“ユース教授”のサッカージャーナルBACK NUMBER
鳥栖からブンデス入りの鎌田大地。
「わがまま」だった高校時代は……。
posted2017/07/16 08:00
text by
安藤隆人Takahito Ando
photograph by
J.LEAGUE PHOTOS
20歳の若武者は、海を越えてもその才を存分に発揮している。
サガン鳥栖から日本代表のキャプテン・長谷部誠が所属するフランクフルトに移籍をしたMF鎌田大地は、来季に向けて始動したチームに合流すると、7月4日のヘフトリヒとの練習試合でスタメン出場を果たした。
立ち上がりの4分に相手マークを剥がす動きで裏のスペースに顔を出し、ボールを受けると正確なラストパスで先制弾をアシスト。挨拶代わりのプレーを見せると、18分には今度は頭で追加点をアシスト。2アシストという最高のデビュー戦を飾り、早くも期待の戦力として注目を集めている。
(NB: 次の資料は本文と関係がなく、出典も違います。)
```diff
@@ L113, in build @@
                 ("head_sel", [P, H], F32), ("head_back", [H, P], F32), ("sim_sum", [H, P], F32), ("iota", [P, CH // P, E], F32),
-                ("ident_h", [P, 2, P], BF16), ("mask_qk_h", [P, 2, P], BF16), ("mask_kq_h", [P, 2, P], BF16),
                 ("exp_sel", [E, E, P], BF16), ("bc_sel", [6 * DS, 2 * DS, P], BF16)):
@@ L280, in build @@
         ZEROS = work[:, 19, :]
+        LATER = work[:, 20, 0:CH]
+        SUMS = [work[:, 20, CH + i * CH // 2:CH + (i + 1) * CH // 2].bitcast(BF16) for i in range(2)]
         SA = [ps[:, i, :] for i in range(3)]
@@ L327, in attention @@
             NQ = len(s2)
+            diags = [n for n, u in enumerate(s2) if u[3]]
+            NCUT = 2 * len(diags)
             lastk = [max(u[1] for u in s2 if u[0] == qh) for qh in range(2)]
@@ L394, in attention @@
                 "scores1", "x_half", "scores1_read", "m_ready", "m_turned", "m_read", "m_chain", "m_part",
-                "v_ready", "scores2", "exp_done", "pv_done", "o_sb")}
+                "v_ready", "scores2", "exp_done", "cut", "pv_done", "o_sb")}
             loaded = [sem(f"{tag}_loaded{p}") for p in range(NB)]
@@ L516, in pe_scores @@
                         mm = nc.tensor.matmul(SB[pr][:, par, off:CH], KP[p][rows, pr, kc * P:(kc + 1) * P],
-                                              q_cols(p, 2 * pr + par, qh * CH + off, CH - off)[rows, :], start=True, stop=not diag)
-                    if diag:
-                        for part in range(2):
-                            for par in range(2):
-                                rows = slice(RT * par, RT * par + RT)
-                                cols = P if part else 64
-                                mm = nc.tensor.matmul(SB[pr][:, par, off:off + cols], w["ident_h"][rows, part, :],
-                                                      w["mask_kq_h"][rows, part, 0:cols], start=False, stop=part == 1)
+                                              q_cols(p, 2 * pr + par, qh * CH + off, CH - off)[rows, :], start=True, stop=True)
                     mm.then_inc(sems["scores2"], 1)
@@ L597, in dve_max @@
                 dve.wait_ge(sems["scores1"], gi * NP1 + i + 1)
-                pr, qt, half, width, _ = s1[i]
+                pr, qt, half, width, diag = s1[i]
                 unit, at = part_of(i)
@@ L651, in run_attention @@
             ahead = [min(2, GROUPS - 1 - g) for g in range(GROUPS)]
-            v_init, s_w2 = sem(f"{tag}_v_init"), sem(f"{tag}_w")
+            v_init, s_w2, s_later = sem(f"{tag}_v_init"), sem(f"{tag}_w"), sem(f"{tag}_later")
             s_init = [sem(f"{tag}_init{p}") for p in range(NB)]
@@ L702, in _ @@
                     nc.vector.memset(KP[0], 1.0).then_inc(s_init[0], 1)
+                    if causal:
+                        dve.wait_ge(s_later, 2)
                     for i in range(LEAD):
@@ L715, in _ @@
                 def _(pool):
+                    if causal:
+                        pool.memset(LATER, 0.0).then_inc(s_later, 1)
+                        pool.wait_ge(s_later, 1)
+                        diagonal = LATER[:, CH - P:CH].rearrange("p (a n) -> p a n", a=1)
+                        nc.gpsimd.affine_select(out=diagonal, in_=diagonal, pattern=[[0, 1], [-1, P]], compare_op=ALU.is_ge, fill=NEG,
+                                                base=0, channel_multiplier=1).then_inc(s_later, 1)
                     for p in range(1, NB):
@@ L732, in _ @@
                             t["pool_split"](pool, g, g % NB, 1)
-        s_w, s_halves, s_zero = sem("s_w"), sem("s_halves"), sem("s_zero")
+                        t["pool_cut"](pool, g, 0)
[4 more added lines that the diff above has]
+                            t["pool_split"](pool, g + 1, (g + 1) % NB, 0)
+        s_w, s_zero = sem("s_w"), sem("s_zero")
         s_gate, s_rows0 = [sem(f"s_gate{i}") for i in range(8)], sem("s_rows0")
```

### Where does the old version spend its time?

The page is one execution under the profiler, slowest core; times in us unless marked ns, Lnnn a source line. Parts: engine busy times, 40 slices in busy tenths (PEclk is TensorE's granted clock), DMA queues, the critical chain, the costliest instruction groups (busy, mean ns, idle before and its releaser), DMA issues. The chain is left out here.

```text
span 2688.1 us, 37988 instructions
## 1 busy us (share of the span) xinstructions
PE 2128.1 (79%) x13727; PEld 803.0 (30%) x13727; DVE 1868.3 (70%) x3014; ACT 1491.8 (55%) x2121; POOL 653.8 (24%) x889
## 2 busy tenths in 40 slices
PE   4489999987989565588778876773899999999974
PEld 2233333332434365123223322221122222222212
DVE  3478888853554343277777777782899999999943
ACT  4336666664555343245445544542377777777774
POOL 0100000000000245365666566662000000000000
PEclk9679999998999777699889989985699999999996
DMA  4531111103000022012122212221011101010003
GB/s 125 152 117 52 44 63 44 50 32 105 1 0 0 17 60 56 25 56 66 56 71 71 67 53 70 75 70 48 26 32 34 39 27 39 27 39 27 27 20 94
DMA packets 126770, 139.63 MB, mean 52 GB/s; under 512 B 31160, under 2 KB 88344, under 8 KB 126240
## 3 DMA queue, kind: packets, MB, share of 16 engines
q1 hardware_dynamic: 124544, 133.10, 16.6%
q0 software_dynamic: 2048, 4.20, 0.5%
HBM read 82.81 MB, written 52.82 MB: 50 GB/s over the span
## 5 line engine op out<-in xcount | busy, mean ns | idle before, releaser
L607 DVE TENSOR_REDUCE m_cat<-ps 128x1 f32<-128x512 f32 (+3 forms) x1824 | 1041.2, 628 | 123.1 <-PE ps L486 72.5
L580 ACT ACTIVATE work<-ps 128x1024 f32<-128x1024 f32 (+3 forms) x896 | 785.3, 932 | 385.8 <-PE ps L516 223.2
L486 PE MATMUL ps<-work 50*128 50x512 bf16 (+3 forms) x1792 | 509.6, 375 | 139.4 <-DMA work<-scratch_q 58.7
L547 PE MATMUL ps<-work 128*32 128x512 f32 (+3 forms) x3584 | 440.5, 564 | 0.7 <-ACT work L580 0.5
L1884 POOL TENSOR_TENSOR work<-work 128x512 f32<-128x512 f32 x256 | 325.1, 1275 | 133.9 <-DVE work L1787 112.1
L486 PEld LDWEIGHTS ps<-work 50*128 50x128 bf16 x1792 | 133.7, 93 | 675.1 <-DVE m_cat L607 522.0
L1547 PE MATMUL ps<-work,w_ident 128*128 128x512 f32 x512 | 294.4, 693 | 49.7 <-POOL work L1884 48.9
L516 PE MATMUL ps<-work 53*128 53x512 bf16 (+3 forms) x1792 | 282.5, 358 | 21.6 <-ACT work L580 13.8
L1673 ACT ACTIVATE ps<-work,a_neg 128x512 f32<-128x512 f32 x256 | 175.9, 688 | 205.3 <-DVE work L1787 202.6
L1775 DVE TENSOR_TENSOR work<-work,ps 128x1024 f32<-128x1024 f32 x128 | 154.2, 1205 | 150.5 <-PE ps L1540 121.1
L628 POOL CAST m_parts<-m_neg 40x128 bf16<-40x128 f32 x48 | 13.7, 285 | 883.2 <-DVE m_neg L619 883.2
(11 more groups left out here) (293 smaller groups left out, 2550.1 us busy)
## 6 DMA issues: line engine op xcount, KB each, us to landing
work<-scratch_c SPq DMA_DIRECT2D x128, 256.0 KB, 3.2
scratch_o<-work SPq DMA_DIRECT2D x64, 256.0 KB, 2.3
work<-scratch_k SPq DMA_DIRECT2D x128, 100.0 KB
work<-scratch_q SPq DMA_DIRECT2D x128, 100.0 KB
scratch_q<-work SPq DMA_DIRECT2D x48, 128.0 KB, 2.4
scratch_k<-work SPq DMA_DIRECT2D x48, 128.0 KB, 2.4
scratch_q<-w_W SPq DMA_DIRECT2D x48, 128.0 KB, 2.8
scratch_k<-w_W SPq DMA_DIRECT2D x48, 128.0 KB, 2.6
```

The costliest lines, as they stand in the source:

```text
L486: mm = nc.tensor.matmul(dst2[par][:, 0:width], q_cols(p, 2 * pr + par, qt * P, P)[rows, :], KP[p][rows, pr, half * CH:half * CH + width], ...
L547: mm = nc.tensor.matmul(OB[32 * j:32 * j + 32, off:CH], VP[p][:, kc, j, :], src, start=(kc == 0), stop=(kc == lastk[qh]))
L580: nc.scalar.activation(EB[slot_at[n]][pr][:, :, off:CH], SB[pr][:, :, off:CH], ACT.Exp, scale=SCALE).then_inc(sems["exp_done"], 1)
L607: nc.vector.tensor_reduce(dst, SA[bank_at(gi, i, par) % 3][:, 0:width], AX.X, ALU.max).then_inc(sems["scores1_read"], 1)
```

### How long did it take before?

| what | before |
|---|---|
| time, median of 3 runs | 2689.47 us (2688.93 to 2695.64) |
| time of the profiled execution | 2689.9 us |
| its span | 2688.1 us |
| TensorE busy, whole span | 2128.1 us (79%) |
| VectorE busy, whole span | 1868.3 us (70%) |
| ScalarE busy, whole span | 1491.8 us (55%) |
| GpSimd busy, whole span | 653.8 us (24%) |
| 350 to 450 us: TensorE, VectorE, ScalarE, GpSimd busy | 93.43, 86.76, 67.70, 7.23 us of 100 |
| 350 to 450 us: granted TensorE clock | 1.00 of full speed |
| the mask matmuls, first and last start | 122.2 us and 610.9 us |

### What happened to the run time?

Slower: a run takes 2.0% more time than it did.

京都の東山高校から2015年に鳥栖に入団した時は、ルーキーイヤーの4月8日に行なわれたナビスコカップ(現・ルヴァンカップ)の新潟戦でトップチームにデビューし、5月10日の松本戦でJ1リーグの初陣を踏んだ。以降、トップ下やボランチとしてコンスタントに試合に出続け、1年目でリーグ21試合出場3得点をマーク。
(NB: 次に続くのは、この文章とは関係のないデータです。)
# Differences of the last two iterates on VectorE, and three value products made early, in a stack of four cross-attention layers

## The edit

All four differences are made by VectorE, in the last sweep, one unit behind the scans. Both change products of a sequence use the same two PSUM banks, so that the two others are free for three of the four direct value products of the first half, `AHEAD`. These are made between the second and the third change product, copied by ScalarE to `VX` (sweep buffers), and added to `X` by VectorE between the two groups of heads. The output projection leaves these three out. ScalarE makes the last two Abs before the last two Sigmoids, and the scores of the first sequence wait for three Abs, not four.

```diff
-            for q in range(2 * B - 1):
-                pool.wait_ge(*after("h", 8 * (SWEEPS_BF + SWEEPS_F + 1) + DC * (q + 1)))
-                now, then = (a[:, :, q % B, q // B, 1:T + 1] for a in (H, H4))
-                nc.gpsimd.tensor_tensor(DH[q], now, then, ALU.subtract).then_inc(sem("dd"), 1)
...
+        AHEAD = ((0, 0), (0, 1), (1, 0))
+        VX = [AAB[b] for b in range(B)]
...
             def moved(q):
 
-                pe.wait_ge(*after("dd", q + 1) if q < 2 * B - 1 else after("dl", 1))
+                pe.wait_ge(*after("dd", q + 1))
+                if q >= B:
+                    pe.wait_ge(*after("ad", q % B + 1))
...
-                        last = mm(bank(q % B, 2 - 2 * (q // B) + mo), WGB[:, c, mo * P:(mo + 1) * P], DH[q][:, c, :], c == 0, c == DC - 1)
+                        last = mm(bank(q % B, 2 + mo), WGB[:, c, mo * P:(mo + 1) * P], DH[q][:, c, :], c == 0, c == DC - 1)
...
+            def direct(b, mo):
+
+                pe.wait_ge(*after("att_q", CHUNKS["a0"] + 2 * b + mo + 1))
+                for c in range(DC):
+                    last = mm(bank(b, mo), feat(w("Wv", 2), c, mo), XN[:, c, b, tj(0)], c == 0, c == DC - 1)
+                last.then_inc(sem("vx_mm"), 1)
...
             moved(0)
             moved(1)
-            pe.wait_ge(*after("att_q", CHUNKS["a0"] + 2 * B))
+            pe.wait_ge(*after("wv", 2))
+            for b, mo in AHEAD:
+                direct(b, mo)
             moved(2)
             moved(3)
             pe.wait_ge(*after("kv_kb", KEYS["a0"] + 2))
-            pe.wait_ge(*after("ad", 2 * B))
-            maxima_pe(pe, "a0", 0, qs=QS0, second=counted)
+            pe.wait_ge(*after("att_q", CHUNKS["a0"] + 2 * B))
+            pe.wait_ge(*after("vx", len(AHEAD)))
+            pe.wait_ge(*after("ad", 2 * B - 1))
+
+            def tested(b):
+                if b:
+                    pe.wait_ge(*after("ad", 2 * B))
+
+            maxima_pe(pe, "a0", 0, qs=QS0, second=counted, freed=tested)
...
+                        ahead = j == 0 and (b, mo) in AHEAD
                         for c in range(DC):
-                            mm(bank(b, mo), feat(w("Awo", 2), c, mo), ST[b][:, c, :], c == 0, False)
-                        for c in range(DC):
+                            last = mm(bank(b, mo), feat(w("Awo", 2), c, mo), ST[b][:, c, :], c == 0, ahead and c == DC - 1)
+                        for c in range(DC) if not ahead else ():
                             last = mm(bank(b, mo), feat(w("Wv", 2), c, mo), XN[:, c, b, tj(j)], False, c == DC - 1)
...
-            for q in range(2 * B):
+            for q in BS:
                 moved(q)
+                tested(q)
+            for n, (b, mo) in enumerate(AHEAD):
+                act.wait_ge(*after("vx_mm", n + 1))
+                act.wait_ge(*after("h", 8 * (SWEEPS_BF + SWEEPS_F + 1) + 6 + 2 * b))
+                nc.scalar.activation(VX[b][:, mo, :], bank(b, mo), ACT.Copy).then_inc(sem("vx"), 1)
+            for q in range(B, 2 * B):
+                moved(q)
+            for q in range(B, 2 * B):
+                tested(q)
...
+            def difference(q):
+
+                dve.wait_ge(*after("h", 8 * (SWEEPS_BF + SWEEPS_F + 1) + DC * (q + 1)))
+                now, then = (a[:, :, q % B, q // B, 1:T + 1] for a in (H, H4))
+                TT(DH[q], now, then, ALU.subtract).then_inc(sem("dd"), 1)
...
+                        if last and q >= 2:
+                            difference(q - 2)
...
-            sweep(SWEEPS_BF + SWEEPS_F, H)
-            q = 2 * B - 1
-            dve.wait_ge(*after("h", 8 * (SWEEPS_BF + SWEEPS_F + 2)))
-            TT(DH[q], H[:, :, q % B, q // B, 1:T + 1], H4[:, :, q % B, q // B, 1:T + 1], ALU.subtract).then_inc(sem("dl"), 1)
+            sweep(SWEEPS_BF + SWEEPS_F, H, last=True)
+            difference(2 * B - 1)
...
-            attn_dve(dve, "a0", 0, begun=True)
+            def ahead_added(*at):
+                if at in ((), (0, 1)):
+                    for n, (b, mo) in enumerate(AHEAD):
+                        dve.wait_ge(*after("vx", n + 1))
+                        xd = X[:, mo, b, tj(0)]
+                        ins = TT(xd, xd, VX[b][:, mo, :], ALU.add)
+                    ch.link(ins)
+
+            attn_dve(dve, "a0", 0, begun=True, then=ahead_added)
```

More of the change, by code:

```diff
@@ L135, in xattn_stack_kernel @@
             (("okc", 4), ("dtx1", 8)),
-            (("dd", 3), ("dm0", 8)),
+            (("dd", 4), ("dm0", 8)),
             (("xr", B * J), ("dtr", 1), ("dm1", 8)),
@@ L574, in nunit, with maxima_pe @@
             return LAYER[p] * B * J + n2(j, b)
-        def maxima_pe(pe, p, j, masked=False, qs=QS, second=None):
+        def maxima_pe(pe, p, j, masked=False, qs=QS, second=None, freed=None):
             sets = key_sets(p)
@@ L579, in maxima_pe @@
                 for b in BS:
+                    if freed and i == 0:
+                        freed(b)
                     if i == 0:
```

2年目となった昨年はスタメンに定着し、リーグ28試合出場で7得点をマーク。3年目の今年は背番号が24から7に変わり、絶対的な存在としてチームに君臨。そして、6月にフランクフルトに4年契約の完全移籍が発表された。
高校時代は、最前線のストライカーだった。
鳥栖での鎌田のイメージは“パサー”だが、高校時代は全く違った。パスももちろん非凡なものを持っていたが、彼が最前線で仕事をするストライカーだったことは、あまり知られていない。
それもそのはず、彼の高校3年間は、全くと言って良いほど無名の存在だったからだ。
G大阪ジュニアユースから京都の古豪・東山高校に進学した彼は、センターフォワードとして1年時から出番を掴み、高2で一気にその才能を開花させた。
彼はプリンスリーグ関西で“無双”と形容するに相応しい活躍を見せたのだ。背番号14を背負い、180cmの高さとフィジカルの強さを持ちながらも、アジリティーとずば抜けたボールコントロール、シュートバリエーションに秀でた万能型ストライカーとして、前線で大暴れした。